• WORK TO BE COMPLETED:
Your output should be the line that contains "-0.66 | -0.77 |" and all lines after it in the records, retyped exactly through the last one.

(Stored data)
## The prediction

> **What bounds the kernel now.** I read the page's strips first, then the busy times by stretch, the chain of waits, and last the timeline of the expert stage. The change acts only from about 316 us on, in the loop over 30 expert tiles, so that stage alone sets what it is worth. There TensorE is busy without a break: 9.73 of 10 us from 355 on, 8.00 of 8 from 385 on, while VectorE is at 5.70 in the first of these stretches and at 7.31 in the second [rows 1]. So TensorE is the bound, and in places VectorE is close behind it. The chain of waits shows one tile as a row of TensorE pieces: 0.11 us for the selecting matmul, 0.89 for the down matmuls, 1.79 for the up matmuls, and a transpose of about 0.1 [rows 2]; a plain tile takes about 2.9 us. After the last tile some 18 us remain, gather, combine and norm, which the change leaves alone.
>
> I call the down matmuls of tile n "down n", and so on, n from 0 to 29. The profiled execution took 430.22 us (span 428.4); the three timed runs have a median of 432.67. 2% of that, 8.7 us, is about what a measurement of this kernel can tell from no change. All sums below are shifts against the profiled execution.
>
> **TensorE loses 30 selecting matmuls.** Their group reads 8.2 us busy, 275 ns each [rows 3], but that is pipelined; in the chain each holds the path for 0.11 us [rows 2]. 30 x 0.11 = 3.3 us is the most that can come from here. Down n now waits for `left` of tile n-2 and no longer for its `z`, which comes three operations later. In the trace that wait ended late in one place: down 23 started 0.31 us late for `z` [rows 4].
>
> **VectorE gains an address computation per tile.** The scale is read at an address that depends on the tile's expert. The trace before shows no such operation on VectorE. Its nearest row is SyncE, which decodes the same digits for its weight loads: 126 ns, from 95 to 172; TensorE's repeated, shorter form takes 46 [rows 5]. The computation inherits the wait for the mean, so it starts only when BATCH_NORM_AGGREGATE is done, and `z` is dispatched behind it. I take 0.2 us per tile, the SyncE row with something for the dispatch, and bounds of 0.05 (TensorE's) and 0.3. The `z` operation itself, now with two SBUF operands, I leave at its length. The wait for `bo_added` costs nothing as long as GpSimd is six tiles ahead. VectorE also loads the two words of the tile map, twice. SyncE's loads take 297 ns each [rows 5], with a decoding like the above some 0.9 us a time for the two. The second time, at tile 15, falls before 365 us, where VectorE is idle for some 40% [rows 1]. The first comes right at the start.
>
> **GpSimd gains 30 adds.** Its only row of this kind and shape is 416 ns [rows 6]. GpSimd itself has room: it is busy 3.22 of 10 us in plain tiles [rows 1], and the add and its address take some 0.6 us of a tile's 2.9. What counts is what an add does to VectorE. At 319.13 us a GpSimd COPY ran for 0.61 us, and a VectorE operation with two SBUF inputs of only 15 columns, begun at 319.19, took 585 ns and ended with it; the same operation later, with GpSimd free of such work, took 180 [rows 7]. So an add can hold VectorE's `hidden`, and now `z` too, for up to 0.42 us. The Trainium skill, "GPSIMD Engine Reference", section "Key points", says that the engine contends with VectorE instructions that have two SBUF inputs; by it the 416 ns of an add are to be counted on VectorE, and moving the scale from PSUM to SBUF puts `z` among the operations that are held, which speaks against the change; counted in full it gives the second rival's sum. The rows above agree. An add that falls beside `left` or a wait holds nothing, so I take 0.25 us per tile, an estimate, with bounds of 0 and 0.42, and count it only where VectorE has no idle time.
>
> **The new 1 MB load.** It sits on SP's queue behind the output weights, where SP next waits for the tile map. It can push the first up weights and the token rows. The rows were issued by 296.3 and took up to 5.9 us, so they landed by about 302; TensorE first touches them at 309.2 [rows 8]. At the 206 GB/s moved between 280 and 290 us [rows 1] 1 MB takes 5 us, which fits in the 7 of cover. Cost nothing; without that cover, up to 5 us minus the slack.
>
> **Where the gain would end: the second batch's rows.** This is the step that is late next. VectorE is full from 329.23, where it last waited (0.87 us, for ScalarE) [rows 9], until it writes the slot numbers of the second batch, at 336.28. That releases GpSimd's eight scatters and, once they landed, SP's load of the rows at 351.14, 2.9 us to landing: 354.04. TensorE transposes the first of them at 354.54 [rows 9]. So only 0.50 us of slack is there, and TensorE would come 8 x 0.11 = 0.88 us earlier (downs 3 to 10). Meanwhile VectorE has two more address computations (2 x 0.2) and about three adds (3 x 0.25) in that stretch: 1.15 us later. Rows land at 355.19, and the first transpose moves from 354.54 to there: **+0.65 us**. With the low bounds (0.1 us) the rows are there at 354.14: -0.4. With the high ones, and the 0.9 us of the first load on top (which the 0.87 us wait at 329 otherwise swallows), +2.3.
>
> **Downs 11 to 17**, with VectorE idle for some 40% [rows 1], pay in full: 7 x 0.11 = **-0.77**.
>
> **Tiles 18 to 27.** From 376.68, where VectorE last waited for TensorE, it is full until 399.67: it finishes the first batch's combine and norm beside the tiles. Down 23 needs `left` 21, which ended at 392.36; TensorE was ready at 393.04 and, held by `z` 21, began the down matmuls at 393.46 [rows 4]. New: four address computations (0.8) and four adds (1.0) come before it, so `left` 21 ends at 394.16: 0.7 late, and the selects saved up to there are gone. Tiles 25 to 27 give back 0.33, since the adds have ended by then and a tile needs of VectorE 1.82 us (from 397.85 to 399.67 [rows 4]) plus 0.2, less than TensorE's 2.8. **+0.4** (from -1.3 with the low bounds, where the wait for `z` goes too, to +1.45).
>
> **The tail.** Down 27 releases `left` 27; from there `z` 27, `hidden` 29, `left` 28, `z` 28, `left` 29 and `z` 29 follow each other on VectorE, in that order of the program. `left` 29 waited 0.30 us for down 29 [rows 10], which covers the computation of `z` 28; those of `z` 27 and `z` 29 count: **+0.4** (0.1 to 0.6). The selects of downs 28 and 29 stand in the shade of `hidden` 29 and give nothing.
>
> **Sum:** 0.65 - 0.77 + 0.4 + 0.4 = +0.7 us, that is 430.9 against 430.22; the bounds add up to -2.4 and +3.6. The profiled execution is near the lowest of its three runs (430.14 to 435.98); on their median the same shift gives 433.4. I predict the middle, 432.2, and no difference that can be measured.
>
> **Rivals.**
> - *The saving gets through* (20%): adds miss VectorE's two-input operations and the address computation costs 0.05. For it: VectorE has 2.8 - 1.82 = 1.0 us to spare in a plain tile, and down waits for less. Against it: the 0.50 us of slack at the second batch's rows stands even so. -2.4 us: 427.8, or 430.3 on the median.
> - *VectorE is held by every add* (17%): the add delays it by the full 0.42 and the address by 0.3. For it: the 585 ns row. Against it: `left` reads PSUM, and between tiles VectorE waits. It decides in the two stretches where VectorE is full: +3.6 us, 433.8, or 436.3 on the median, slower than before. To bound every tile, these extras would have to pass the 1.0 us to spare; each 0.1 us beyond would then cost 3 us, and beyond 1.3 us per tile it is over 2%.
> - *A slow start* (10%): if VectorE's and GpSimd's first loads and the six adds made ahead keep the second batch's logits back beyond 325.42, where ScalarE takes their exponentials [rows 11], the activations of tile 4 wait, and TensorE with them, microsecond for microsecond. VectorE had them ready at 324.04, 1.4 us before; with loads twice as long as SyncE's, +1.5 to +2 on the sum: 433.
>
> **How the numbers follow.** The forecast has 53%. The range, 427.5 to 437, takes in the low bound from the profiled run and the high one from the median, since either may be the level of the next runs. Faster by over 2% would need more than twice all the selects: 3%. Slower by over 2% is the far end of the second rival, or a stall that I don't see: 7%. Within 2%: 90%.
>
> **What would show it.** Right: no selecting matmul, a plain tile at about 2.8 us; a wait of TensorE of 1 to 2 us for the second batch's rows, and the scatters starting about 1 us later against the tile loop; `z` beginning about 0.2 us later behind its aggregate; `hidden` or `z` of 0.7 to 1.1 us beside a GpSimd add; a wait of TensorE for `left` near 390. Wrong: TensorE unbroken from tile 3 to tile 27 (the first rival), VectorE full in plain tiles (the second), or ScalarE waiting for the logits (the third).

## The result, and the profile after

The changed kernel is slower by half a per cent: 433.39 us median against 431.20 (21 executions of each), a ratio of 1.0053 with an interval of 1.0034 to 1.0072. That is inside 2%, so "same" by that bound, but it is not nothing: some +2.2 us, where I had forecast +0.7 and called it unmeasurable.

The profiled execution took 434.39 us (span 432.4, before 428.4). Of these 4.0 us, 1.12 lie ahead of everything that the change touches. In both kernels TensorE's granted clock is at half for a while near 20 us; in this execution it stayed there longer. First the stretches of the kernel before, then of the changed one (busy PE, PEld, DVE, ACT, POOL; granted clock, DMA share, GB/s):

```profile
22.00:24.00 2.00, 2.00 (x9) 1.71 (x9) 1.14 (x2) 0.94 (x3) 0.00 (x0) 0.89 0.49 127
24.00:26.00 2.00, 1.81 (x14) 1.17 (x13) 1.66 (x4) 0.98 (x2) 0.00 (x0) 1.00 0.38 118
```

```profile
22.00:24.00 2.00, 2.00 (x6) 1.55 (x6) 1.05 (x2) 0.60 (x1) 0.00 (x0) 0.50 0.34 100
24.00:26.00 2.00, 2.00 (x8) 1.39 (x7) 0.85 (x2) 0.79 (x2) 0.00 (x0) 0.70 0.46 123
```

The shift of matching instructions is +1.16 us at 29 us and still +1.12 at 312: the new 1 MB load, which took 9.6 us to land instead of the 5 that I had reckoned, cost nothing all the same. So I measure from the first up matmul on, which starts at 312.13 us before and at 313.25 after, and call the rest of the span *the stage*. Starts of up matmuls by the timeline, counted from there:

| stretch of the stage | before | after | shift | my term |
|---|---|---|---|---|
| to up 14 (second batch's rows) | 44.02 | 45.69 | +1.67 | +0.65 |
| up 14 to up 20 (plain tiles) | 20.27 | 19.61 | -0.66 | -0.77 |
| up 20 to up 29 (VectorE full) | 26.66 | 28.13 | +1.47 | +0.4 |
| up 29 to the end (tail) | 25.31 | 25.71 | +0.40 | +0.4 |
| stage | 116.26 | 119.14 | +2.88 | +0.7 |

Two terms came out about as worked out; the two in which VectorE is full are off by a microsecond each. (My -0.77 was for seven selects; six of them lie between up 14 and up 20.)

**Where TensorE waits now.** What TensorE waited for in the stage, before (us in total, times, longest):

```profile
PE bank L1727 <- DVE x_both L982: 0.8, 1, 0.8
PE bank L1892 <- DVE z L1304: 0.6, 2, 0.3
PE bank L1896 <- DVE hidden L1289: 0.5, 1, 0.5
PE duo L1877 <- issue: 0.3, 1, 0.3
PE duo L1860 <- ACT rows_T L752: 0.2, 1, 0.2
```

• EXERCISE SOLUTION:
| up 14 to up 20 (plain tiles) | 20.27 | 19.61 | -0.66 | -0.77 |
| up 20 to up 29 (VectorE full) | 26.66 | 28.13 | +1.47 | +0.4 |
| up 29 to the end (tail) | 25.31 | 25.71 | +0.40 | +0.4 |
| stage | 116.26 | 119.14 | +2.88 | +0.7 |

Two terms came out about as worked out; the two in which VectorE is full are off by a microsecond each. (My -0.77 was for seven selects; six of them lie between up 14 and up 20.)

**Where TensorE waits now.** What TensorE waited for in the stage, before (us in total, times, longest):

```profile
PE bank L1727 <- DVE x_both L982: 0.8, 1, 0.8
PE bank L1892 <- DVE z L1304: 0.6, 2, 0.3
PE bank L1896 <- DVE hidden L1289: 0.5, 1, 0.5
PE duo L1877 <- issue: 0.3, 1, 0.3
PE duo L1860 <- ACT rows_T L752: 0.2, 1, 0.2
```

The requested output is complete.